● Assignment
The entries below contain a stretch that opens with the line containing "0.65, 0.57 us |" and closes with the line containing "before | after |"; set down that stretch exactly, both ends included, and nothing else.
### Source information
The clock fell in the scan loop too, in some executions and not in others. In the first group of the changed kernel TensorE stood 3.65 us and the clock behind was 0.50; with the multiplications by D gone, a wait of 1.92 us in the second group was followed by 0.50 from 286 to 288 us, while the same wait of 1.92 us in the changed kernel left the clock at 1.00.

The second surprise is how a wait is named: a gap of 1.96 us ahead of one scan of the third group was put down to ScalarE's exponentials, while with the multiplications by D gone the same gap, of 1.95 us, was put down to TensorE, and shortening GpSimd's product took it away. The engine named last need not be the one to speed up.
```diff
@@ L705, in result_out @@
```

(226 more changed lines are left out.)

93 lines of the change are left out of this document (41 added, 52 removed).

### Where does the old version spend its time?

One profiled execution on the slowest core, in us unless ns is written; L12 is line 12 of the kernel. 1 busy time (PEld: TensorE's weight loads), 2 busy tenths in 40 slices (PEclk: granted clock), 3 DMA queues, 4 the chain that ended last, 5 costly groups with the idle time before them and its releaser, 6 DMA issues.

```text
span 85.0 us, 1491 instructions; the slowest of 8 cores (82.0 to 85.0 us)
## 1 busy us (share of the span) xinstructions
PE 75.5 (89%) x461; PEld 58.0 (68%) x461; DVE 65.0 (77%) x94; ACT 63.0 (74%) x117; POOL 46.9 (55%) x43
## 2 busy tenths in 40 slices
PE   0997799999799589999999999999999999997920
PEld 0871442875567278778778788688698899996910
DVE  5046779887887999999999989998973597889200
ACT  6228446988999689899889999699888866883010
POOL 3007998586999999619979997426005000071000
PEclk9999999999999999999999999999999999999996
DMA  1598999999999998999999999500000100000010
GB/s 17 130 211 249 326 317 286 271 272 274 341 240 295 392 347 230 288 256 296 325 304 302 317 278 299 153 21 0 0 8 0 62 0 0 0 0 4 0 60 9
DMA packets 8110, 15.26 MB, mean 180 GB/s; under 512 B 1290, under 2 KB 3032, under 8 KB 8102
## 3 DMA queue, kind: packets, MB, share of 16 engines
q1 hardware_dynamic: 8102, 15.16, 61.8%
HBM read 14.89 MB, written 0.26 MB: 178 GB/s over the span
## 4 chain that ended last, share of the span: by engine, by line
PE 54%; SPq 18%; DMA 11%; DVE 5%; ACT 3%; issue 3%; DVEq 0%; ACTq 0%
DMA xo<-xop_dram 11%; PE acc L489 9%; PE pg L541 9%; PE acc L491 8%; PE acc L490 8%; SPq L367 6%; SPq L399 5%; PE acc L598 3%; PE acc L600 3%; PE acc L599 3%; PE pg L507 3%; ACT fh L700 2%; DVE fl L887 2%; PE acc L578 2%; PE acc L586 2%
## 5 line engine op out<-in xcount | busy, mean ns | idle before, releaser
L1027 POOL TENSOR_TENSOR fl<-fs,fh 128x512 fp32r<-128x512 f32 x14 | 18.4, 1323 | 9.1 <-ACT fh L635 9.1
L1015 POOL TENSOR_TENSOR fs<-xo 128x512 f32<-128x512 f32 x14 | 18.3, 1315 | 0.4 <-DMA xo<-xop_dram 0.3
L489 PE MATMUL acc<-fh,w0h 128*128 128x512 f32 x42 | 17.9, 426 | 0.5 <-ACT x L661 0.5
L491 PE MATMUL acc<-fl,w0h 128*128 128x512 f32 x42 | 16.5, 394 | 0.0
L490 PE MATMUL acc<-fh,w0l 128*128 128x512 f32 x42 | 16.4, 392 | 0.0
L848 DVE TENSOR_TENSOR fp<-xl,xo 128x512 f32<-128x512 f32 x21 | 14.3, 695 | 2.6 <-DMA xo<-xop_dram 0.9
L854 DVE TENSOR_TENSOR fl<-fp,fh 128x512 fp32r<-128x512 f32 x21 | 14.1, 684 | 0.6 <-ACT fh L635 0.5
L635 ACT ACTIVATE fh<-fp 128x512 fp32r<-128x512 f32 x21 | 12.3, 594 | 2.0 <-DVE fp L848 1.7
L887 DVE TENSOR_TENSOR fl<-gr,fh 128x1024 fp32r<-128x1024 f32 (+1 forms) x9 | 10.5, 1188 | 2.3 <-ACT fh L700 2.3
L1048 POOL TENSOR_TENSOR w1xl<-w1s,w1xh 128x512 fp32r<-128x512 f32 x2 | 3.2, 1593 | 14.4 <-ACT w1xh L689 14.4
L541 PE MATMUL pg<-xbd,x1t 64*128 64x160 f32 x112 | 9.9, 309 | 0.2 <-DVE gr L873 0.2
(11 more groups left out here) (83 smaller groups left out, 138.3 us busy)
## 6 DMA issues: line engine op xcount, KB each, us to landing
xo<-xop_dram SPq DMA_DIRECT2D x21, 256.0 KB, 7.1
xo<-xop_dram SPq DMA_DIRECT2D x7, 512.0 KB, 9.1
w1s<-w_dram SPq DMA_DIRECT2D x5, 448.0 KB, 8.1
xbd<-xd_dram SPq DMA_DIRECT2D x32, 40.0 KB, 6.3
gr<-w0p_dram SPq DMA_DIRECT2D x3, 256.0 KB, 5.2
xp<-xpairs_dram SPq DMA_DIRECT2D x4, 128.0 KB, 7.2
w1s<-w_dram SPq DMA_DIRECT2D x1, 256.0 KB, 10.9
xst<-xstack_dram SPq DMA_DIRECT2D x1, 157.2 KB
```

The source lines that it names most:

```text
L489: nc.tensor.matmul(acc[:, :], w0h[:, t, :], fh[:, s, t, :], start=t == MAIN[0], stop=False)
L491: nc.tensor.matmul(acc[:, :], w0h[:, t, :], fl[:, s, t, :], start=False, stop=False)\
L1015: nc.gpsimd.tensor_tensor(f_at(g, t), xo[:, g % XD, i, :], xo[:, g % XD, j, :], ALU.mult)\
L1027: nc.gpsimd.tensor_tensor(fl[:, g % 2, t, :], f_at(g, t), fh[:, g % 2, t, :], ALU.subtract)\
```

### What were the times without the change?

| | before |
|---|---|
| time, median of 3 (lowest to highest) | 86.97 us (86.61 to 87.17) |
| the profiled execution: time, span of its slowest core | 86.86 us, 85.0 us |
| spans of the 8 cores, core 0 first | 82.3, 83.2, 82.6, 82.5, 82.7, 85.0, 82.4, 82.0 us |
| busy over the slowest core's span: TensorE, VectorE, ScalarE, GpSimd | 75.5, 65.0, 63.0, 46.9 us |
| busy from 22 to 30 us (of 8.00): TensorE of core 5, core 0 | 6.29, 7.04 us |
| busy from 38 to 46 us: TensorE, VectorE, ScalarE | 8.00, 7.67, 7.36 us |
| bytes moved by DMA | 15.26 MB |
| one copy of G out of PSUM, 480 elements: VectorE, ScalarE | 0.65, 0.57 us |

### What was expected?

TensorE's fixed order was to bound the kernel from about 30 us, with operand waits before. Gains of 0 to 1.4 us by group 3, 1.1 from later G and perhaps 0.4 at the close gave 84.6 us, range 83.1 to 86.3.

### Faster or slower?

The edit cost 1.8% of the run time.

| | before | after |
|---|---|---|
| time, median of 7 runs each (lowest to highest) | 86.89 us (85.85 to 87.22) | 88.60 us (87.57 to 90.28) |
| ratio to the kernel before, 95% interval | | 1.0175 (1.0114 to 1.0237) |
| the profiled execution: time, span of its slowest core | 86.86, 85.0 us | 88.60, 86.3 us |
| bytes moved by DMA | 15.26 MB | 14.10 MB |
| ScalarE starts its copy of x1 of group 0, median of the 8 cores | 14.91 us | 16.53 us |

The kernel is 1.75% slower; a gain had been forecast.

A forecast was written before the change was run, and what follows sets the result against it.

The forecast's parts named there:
######
● Answer to this exercise
| one copy of G out of PSUM, 480 elements: VectorE, ScalarE | 0.65, 0.57 us |

### What was expected?

TensorE's fixed order was to bound the kernel from about 30 us, with operand waits before. Gains of 0 to 1.4 us by group 3, 1.1 from later G and perhaps 0.4 at the close gave 84.6 us, range 83.1 to 86.3.

### Faster or slower?

The edit cost 1.8% of the run time.

| | before | after |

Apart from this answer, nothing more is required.